In his story "The Purloined Letter" Edgar Allan Poe's main character, Monsieur Dupin, tells of a game people used to play with a map. Let's say it was a map of France showing and naming its counties, cities, towns, and villages in large or small letters. The rules of the game were simple. One player would select a locality's name and challenge the other players to guess what it was. Now normally a novice at the game might select one of the localities printed tinier, less apparent letters. But the really shrewd player would choose the name of F R A N C E itself, because, being printed in the largest letters and spaced across the whole map, it was very likely to be overlooked by everybody - "by dint of its being excessively obvious".

You could say that's the very reason the religious leaders of Jesus' time overlooked him entirely. Like the usual player of Dupin's game, they, too, had this tendency to study only fine print, assuming that's where they might find the answer to the
quiz of human existence. And all the while Jesus walked among them like the name of
F R A N C E written across the whole landscape of the times in which they lived.
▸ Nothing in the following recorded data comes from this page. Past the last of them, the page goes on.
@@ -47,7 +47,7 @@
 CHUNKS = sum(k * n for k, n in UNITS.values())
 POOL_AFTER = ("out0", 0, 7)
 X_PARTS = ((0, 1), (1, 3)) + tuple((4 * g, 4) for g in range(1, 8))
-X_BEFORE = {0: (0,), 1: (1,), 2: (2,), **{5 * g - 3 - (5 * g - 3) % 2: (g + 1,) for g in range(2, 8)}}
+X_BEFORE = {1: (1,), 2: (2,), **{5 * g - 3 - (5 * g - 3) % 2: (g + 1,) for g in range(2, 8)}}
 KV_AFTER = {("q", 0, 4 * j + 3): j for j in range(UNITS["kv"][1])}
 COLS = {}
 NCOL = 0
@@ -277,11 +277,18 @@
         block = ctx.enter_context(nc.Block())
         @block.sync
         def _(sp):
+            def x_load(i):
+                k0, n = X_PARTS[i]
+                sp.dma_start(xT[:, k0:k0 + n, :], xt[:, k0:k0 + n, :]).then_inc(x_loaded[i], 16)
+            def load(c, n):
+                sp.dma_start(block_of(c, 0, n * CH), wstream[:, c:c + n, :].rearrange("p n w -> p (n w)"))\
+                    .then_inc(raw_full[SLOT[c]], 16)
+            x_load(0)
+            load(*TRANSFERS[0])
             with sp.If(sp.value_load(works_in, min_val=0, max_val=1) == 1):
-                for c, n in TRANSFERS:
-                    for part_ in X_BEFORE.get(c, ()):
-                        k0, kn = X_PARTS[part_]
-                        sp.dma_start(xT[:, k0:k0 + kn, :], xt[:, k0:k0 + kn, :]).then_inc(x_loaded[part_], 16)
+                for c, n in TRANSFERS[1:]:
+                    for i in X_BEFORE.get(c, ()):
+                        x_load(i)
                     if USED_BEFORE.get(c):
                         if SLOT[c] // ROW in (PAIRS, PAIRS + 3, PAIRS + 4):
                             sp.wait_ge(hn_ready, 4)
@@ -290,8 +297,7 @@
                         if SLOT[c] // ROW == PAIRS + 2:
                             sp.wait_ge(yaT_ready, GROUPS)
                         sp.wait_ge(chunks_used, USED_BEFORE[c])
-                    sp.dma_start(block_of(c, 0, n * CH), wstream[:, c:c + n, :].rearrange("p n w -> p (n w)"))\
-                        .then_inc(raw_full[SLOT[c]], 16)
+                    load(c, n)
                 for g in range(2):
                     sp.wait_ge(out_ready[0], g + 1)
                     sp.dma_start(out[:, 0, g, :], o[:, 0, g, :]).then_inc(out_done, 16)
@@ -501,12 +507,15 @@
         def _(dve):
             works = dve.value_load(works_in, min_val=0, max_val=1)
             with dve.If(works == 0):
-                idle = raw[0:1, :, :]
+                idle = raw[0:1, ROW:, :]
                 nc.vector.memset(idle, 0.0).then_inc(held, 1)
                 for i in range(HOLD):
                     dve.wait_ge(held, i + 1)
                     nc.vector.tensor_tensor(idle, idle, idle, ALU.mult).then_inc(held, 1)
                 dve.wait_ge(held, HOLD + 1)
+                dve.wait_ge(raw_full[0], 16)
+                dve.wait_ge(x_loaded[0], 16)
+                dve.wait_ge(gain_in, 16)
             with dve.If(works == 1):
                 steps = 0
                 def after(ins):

By that I mean, smallness was their preference. Their concept of God had become petty. They saw him merely as the Chief Justice of the Cosmic Supreme Court, author of a million petty ways of doing things; the source of minute rules covering everything from Sabbath behavior and hygiene. They saw him as narrowly partial to his chosen people and disdainful of Samaritans, Syrians, prostitutes, publicans, to "different" people in general. (All of which makes one suspect that this aloof, biased and irritable God was more a reflection of themselves than the original and intimate God of the Bible who walked with Adam in the cool of the evening and dined in triplicate with ancient Abraham outside his shepherd's tent.)

And since Jesus didn't fall within their narrow concept of God and their God's way of doing things, they ultimately wrote him off. Oh yes, when he first came upon the scene valuing people more than rubrics, saying things like the Sabbath was made for people and not people for the Sabbath; when he did not hesitate to dine with a public sinner or to allow himself to be touched by a prostitute; when he began to forgive people's sins as though it were the easiest thing in the world to do, they did become curious and concerned. They sent delegations to size him up, to match him against the standards of the ominous God they worshipped and found him totally out of synch. They couldn't contain him within the old wine skins they had brought along. His responses to their three dimensional questions had a strange, four dimensional ring to them. And so they turned away to continue their tedious search for the answers to life amid the footnotes of their tradition.

And yet there was Jesus in CAPITAL LETTERS, as large as LIFE itself, as large as true God must be: caring, forgiving, healing, uttering parables loaded with grace, ready to lay down his life for everyone and anyone - the incarnation of the only God worth believing in, a Creator of unrelenting understanding and compassion.

You know the old sayings about a person's not being able to see the forest for the trees and never trust a mathematician out of square roots. Therein lies a warning to all of us. Never allow yourself to miss the obvious truth by too much analysis. Our creed is a simple one: God is LOVE and whoever abides in LOVE abides in God and God in him - and her!